El trabajo fue elaborado por T&T Consultores y financiado por el programa de Desarrollo Productivo Sostenible del Ministerio de Economía, Fomento y Turismo, tambien busca entregar insumos concretos para el diseño de políticas públicas y herramientas que permitan transitar hacia soluciones resilientes y con visión de largo plazo, particularmente en materia hídrica y desalación.
Propuestas
El estudio plantea sus identificó cinco barreras desde la minería para el desarrollo de esta infraestrutura, proponiendo dos medidas por cada una de ellas, con el respectivo valor que tendría para la industria.

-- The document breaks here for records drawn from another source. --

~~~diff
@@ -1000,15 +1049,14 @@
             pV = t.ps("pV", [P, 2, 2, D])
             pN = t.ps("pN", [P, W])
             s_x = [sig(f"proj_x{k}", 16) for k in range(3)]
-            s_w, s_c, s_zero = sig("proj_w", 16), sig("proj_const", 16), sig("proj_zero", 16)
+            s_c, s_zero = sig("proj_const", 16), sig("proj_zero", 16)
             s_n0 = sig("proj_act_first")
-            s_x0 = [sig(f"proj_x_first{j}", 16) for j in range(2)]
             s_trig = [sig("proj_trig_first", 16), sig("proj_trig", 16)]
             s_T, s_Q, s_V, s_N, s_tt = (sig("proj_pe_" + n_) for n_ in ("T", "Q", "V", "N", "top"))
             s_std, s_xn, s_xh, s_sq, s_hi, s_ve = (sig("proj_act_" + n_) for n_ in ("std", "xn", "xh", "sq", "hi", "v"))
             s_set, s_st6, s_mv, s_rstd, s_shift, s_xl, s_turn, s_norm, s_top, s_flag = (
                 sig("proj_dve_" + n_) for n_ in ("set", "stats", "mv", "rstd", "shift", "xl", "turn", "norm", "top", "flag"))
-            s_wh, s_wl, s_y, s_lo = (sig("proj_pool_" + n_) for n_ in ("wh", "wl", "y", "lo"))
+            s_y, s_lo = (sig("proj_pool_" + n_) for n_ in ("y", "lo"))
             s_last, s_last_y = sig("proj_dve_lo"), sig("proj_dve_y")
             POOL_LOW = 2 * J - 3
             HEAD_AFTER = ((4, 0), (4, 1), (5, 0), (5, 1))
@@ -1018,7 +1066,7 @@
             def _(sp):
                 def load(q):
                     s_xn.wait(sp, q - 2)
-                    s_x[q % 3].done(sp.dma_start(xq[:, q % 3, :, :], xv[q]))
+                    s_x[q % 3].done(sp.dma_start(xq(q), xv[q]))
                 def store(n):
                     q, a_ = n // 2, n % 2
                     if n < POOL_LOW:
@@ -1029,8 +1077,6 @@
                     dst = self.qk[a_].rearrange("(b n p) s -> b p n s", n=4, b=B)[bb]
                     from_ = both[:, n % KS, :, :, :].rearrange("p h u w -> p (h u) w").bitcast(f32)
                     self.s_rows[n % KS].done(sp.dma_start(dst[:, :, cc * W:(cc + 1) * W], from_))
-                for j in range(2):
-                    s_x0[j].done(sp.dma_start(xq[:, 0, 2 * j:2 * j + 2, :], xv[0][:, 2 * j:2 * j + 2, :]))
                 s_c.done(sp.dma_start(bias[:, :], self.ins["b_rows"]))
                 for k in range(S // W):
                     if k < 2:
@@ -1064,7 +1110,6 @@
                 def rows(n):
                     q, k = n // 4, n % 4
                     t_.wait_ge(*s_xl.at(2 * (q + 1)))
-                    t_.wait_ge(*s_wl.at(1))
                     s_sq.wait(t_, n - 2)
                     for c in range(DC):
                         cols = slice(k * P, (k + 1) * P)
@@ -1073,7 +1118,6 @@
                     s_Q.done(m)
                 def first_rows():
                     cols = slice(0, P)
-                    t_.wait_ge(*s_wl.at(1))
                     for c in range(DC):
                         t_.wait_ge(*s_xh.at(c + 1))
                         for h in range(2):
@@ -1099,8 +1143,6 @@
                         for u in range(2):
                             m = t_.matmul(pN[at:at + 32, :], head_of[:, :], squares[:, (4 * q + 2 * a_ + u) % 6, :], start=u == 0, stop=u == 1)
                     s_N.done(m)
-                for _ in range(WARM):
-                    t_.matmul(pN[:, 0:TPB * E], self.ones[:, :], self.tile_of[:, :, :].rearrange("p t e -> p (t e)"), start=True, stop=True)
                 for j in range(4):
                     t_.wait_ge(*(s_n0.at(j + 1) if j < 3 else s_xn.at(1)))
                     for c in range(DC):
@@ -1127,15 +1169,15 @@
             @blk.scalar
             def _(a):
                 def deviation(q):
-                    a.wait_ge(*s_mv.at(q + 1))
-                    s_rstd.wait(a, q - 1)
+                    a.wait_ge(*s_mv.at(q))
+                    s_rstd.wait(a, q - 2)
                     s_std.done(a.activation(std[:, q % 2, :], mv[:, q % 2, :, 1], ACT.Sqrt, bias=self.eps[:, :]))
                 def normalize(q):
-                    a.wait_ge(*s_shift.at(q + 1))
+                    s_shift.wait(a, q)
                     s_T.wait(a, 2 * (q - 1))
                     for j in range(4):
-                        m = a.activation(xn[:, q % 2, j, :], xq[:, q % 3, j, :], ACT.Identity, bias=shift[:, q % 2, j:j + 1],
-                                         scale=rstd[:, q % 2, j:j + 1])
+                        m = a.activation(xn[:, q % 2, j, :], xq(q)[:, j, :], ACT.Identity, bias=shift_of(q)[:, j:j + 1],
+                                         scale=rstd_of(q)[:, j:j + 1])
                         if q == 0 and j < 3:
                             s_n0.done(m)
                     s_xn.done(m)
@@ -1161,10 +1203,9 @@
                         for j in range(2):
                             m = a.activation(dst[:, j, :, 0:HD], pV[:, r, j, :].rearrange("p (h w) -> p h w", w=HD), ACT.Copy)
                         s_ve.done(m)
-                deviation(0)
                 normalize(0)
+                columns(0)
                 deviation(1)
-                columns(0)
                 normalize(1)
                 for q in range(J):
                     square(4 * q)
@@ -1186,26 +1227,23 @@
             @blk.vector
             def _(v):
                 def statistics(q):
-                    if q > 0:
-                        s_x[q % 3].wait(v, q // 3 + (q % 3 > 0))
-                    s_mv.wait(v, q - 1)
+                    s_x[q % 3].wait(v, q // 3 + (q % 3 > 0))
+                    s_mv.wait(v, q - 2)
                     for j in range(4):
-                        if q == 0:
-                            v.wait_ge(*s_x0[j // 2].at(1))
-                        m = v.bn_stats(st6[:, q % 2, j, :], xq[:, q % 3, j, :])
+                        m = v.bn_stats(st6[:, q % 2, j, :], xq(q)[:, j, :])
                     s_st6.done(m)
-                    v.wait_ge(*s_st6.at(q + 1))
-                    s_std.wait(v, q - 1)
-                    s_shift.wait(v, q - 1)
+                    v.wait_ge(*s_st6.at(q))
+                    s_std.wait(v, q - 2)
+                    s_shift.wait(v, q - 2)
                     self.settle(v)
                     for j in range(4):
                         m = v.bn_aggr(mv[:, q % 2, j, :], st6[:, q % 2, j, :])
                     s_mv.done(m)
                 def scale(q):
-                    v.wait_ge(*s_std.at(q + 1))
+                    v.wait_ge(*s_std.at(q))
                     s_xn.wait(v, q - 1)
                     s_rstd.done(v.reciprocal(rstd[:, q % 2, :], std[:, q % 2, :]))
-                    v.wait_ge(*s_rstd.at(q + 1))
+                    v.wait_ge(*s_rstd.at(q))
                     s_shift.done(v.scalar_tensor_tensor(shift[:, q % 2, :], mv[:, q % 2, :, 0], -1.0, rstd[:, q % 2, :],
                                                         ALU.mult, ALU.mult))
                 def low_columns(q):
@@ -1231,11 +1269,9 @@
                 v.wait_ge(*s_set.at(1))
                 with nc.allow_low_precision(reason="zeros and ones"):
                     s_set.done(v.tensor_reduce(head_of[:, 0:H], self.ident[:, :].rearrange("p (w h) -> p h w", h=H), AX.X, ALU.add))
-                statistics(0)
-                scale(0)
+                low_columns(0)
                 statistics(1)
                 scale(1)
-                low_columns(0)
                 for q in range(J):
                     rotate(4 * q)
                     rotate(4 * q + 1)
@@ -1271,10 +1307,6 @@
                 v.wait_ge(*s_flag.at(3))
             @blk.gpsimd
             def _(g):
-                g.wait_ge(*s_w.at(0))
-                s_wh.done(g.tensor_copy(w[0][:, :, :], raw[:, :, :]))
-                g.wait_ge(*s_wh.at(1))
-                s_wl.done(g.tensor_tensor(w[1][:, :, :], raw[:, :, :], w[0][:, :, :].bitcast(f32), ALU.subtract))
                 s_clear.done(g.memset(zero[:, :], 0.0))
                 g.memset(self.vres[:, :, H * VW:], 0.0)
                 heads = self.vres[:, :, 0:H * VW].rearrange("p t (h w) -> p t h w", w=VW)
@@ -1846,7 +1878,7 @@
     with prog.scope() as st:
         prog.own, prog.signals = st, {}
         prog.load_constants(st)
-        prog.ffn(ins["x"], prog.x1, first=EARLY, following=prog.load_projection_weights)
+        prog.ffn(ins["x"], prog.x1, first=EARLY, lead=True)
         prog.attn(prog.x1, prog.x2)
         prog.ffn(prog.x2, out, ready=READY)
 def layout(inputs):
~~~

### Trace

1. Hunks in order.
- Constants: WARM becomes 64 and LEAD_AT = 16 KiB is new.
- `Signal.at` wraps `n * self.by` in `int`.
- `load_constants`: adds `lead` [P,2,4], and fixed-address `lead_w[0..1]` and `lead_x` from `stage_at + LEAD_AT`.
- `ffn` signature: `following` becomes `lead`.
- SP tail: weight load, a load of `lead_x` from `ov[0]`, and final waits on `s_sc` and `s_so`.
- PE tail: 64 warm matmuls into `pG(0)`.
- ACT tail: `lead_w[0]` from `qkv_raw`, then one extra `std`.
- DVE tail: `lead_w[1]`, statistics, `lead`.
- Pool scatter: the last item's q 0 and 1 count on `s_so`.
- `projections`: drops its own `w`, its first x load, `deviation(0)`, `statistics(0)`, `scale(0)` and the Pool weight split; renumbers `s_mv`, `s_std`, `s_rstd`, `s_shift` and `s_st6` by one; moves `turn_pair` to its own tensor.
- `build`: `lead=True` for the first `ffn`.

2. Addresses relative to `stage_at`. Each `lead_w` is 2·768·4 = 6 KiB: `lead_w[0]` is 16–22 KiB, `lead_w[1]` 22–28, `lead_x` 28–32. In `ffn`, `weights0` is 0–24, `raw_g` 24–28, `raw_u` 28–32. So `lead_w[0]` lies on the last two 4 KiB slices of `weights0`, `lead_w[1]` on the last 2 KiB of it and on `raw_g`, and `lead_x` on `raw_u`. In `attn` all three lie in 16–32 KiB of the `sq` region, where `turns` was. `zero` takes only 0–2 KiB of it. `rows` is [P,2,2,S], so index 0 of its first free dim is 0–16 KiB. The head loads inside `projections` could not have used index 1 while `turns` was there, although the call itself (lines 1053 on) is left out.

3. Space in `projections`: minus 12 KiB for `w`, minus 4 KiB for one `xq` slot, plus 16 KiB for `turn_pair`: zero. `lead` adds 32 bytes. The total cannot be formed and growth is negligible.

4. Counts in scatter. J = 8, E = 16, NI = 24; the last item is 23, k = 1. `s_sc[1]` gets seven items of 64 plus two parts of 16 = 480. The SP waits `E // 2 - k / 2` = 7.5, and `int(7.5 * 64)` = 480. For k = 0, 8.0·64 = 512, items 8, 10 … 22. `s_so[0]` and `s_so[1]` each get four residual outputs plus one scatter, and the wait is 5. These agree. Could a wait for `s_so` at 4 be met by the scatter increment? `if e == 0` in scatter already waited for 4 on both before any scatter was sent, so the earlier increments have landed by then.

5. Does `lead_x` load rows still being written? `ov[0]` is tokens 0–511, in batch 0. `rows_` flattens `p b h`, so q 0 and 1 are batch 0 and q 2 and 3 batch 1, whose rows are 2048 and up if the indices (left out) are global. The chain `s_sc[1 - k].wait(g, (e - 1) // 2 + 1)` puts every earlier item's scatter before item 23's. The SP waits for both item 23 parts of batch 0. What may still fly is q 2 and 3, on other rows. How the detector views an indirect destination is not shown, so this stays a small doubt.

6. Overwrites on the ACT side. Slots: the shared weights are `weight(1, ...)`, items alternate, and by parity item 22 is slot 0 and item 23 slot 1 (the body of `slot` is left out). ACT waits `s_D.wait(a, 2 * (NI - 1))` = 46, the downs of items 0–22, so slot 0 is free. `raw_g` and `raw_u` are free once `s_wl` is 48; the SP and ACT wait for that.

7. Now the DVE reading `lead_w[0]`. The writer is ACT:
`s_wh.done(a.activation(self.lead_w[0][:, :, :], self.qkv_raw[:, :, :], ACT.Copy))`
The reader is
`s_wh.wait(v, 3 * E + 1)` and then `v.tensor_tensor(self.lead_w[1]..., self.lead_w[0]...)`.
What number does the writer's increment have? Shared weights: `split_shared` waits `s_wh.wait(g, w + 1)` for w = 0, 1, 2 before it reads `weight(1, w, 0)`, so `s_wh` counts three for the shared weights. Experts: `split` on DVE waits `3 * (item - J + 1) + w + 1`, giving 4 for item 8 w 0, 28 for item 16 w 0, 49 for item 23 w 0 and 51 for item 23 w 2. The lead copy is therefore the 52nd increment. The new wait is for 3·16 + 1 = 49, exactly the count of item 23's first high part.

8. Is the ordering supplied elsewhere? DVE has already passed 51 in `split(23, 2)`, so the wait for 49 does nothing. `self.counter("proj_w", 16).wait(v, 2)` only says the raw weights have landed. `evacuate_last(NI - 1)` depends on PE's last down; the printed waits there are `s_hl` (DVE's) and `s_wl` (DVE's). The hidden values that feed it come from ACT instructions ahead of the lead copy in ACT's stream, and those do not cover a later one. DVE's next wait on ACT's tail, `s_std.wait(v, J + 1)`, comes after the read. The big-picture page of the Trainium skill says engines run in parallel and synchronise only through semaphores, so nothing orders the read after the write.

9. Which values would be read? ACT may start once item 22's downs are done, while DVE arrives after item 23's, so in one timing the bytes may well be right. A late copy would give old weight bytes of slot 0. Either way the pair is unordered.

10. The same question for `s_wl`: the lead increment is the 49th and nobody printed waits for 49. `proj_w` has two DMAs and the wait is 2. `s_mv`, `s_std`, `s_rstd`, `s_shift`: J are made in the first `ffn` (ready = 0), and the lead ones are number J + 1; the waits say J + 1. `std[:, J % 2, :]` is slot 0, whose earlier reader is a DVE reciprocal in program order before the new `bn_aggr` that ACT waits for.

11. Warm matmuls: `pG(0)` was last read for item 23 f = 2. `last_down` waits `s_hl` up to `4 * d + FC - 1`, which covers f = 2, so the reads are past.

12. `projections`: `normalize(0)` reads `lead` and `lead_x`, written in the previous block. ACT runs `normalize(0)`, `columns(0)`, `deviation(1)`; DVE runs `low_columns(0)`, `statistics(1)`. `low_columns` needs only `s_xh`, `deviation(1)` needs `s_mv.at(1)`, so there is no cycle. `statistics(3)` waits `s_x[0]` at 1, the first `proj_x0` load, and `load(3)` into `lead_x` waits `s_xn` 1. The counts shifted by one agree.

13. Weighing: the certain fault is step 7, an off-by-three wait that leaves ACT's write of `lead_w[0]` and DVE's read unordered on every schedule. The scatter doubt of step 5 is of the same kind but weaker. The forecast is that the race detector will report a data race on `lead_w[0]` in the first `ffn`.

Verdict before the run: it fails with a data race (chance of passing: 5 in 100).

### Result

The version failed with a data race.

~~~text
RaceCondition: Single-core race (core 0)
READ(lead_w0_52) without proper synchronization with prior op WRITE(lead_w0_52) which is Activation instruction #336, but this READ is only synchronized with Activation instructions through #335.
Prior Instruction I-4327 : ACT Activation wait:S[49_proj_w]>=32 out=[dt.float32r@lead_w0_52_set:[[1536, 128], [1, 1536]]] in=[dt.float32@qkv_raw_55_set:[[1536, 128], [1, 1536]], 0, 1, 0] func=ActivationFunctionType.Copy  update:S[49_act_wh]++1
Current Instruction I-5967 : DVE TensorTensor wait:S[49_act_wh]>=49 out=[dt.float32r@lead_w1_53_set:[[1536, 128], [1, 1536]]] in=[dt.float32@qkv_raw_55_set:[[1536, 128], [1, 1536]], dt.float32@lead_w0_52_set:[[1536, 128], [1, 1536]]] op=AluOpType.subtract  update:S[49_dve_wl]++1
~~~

En primer lugar se mencionó la desincronización de cronogramas entre proyectos y etapas de inversión, para lo que se propone la planificación territorial anticipada y estándares de evaluación técnica, reduciendo la incertidumbre y facilitando el
diseño colaborativo.
La segunda barrera es el riesgo financiero por ausencia de demanda asegurada, para lo cual se platea como solución un fondo de cofinanciamiento y derechos de disponibilidad hídrica transferibles, lo que mejoraría la bancabilidad y permitiría
una entrada progresiva de actores.
Luego de identificó un modelo de permisos fragmentado, extenso y sin enfoque sistémico, razón por la cual se proponen zonas con permisos preaprobados y criterios habilitantes territoriales, beneficiando a la minería con la aceleración de las tramitaciones y la redución del riesgo normativo.
Otra barrera es la falta de una gobernanza supra contractual o articulación interinstitucional, planteando la creación de una Agencia Nacional de Infraestructura Hídrica (ANIH) y de Consorcios regionales, cuyo valor para la minería sería definir reglas, roles y mecanismos de coordinación eficaz.
Finalmente se planteó como barrera la presencia de una lógica de control frente a escenarios de incertidumbre hídrica, proponiendo como solución una gobernanza adaptativa con la participación de la ANIH y mecanismos de emergencia y
resiliencia, para que el sector minero cuente con mayor seguridad operacional y flexibilidad en crisis.